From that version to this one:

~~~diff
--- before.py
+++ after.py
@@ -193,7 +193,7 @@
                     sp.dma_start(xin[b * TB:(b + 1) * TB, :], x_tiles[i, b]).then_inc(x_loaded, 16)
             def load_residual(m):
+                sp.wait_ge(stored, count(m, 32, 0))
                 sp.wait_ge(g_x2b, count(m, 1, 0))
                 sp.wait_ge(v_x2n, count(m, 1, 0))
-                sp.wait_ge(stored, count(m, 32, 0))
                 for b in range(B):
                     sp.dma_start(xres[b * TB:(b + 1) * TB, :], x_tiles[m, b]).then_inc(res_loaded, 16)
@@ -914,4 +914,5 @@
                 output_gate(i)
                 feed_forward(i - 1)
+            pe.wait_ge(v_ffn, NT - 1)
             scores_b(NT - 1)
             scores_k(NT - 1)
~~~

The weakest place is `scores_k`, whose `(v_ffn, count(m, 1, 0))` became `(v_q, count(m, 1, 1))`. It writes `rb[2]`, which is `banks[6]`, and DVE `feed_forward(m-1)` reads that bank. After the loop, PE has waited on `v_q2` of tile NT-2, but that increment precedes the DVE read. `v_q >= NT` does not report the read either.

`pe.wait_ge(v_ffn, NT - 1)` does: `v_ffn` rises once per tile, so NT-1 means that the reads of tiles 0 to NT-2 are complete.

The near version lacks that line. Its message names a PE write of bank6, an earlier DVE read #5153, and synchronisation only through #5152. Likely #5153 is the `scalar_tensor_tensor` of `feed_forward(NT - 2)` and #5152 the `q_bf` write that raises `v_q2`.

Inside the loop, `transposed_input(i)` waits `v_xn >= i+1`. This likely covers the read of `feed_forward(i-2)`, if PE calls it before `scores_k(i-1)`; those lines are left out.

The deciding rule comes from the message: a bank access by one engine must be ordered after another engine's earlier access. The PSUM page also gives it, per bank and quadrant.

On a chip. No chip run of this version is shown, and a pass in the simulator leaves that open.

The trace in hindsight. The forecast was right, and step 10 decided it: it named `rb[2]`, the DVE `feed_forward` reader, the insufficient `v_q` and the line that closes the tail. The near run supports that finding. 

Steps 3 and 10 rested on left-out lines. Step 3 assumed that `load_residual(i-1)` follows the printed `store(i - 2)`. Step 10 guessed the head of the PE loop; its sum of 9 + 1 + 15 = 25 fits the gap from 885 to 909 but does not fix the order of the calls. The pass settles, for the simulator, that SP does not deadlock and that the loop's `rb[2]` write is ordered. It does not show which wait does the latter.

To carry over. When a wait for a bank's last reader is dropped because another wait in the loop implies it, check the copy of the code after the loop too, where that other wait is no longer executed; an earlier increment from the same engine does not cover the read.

> **ASSIGNMENT**
Output, from the data above, the lines from the line with "sp.wait_ge(g_x2b, count(m, 1, 0))" to the line with "The trace in" exactly as they stand, both ends included and nothing else.

> **EXERCISE ANSWER**
                 sp.wait_ge(g_x2b, count(m, 1, 0))
                 sp.wait_ge(v_x2n, count(m, 1, 0))
-                sp.wait_ge(stored, count(m, 32, 0))
                 for b in range(B):
                     sp.dma_start(xres[b * TB:(b + 1) * TB, :], x_tiles[m, b]).then_inc(res_loaded, 16)
@@ -914,4 +914,5 @@
                 output_gate(i)
                 feed_forward(i - 1)
+            pe.wait_ge(v_ffn, NT - 1)
             scores_b(NT - 1)
             scores_k(NT - 1)
~~~

The weakest place is `scores_k`, whose `(v_ffn, count(m, 1, 0))` became `(v_q, count(m, 1, 1))`. It writes `rb[2]`, which is `banks[6]`, and DVE `feed_forward(m-1)` reads that bank. After the loop, PE has waited on `v_q2` of tile NT-2, but that increment precedes the DVE read. `v_q >= NT` does not report the read either.

`pe.wait_ge(v_ffn, NT - 1)` does: `v_ffn` rises once per tile, so NT-1 means that the reads of tiles 0 to NT-2 are complete.

The near version lacks that line. Its message names a PE write of bank6, an earlier DVE read #5153, and synchronisation only through #5152. Likely #5153 is the `scalar_tensor_tensor` of `feed_forward(NT - 2)` and #5152 the `q_bf` write that raises `v_q2`.

Inside the loop, `transposed_input(i)` waits `v_xn >= i+1`. This likely covers the read of `feed_forward(i-2)`, if PE calls it before `scores_k(i-1)`; those lines are left out.

The deciding rule comes from the message: a bank access by one engine must be ordered after another engine's earlier access. The PSUM page also gives it, per bank and quadrant.

On a chip. No chip run of this version is shown, and a pass in the simulator leaves that open.

The trace in hindsight. The forecast was right, and step 10 decided it: it named `rb[2]`, the DVE `feed_forward` reader, the insufficient `v_q` and the line that closes the tail. The near run supports that finding. 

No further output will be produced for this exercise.